Building a platform that analyzes 100K+ GitHub profiles while maintaining sub-second response times required careful architectural decisions. Here's how we did it.
The Challenge
We needed to build a system that:
- Fetches data from GitHub API efficiently
- Performs complex statistical calculations
- Handles 10K+ requests per day
- Maintains 24-hour caching
- Scales cost-effectively
Tech Stack Overview
Frontend
- Next.js 14: App router, server components, streaming
- React 18: Concurrent features, suspense
- Tailwind CSS: Utility-first styling
- Framer Motion: Smooth animations
- TypeScript: Type safety throughout
Backend
- Next.js API Routes: Serverless functions
- Prisma ORM: Type-safe database access
- PostgreSQL: Primary data store
- Redis: Caching layer (planned)
Infrastructure
- Vercel: Hosting and edge functions
- Vercel Postgres: Managed database
- GitHub API: Primary data source
Architecture Decisions
Server-Side First
Decision: Use server components by default
Reasoning:
- Reduced client bundle size
- Better SEO
- Faster initial page load
- Access to backend resources
Smart Caching Strategy
Decision: 24-hour cache with background revalidation
Why 24 hours?
- GitHub API rate limits (5000 req/hour)
- User data doesn't change significantly daily
- Optimal balance between freshness and cost
Statistical Engine
Decision: Server-side z-score normalization
Our z-score algorithm calculates how many standard deviations a developer's metrics are from the mean, then normalizes the result to a 0-100 scale.
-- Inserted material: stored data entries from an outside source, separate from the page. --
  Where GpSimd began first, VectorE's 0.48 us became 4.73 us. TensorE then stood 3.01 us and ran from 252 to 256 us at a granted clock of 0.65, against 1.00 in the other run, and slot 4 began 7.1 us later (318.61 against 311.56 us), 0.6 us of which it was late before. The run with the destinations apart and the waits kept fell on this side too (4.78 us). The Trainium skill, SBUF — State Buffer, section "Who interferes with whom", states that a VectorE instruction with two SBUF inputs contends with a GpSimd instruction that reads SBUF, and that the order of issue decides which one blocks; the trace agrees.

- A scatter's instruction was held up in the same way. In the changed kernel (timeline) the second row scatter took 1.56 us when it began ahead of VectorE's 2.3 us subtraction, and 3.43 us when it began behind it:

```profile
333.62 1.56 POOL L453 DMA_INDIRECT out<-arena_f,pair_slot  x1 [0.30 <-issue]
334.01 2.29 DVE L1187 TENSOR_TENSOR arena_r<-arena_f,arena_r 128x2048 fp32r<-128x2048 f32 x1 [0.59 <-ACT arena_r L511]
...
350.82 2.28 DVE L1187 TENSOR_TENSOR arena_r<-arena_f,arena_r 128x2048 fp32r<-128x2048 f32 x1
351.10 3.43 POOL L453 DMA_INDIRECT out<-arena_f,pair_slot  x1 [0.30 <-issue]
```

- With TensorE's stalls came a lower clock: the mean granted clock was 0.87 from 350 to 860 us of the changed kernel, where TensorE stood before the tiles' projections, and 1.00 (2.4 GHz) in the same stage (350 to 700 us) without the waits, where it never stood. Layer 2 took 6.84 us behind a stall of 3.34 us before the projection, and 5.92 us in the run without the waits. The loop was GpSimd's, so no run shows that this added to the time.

This provides fair comparisons across developers with different contribution styles.
Rate Limit Handling
Challenge: GitHub API limits (5000 req/hour)
Solution: Multi-layered approach
- Database caching (primary)
- Request queuing
- Rate limit monitoring
- Graceful degradation
Data Model
Decision: Denormalized for read performance
Our database schema stores pre-calculated metrics like total stars, forks, and commit counts directly in the profile table. This denormalized approach trades storage space for query speed.
Why Denormalized?
- Faster dashboard loads
- Simpler queries
- Fewer joins
- Better caching
Performance Optimizations
Parallel Data Fetching
Instead of fetching data sequentially, we use Promise.all to fetch user data, repositories, and statistics in parallel. This significantly reduces overall response time.
Streaming Responses
For large datasets, we use React Suspense to stream content to users as it becomes available, improving perceived performance.
Edge Functions
We deploy serverless functions to edge locations globally, ensuring fast response times for users worldwide.
Database Indexes
Strategic indexing on commonly queried fields like score, percentile, and username ensures fast lookups even as the database grows.
Scalability Considerations
Current Load
- 10K+ unique profiles analyzed
- 1K+ active users daily
- 50K+ API requests/month
- 99.9% uptime
Scaling Strategy
Vertical Scaling (Current):
- Vercel Pro plan
- Postgres connection pooling
- Efficient queries
Horizontal Scaling (Future):
- Redis for caching
- Read replicas
- CDN for static assets
- Worker queues for heavy jobs
Monitoring and Observability
Metrics We Track
- Response times (p50, p95, p99)
- Error rates
- API rate limit usage
- Database query performance
- User engagement
Tools
- Vercel Analytics
- Database query logs
- Custom logging
- Error tracking
Cost Optimization
Current Costs
- Hosting: approximately $20/month (Vercel Pro)
- Database: approximately $25/month (Postgres)
- API: $0 (GitHub API is free)
- Total: approximately $45/month
Optimization Strategies
- Aggressive caching
- Efficient queries
- Serverless architecture
- Static page generation
Lessons Learned
What Worked Well
- Server components reduced complexity
- Prisma made database work pleasant
- Caching strategy solved rate limits
- TypeScript caught bugs early
- Vercel simplified deployment
What We'd Change
- Add Redis earlier
- Implement queue system sooner
- More comprehensive error handling
- Better monitoring from day one
- API versioning strategy
Future Improvements
Short Term (Q1 2025)
- Redis caching layer
- Background job queue
- Advanced analytics
- API rate limit dashboard
- Performance monitoring
Long Term (2025)
- Real-time updates
- ML-based predictions
- Multi-language support
- Mobile app
- Enterprise features
Open Source
We believe in transparency. Check out:
- Our statistical algorithms
- Database schema
- API documentation
- Performance benchmarks
Conclusion
Building GitCheck taught us that:
- Simple architectures scale better
- Caching solves most problems
- TypeScript is worth it
- Measure everything
- Users care about speed
The tech stack matters, but architecture decisions matter more.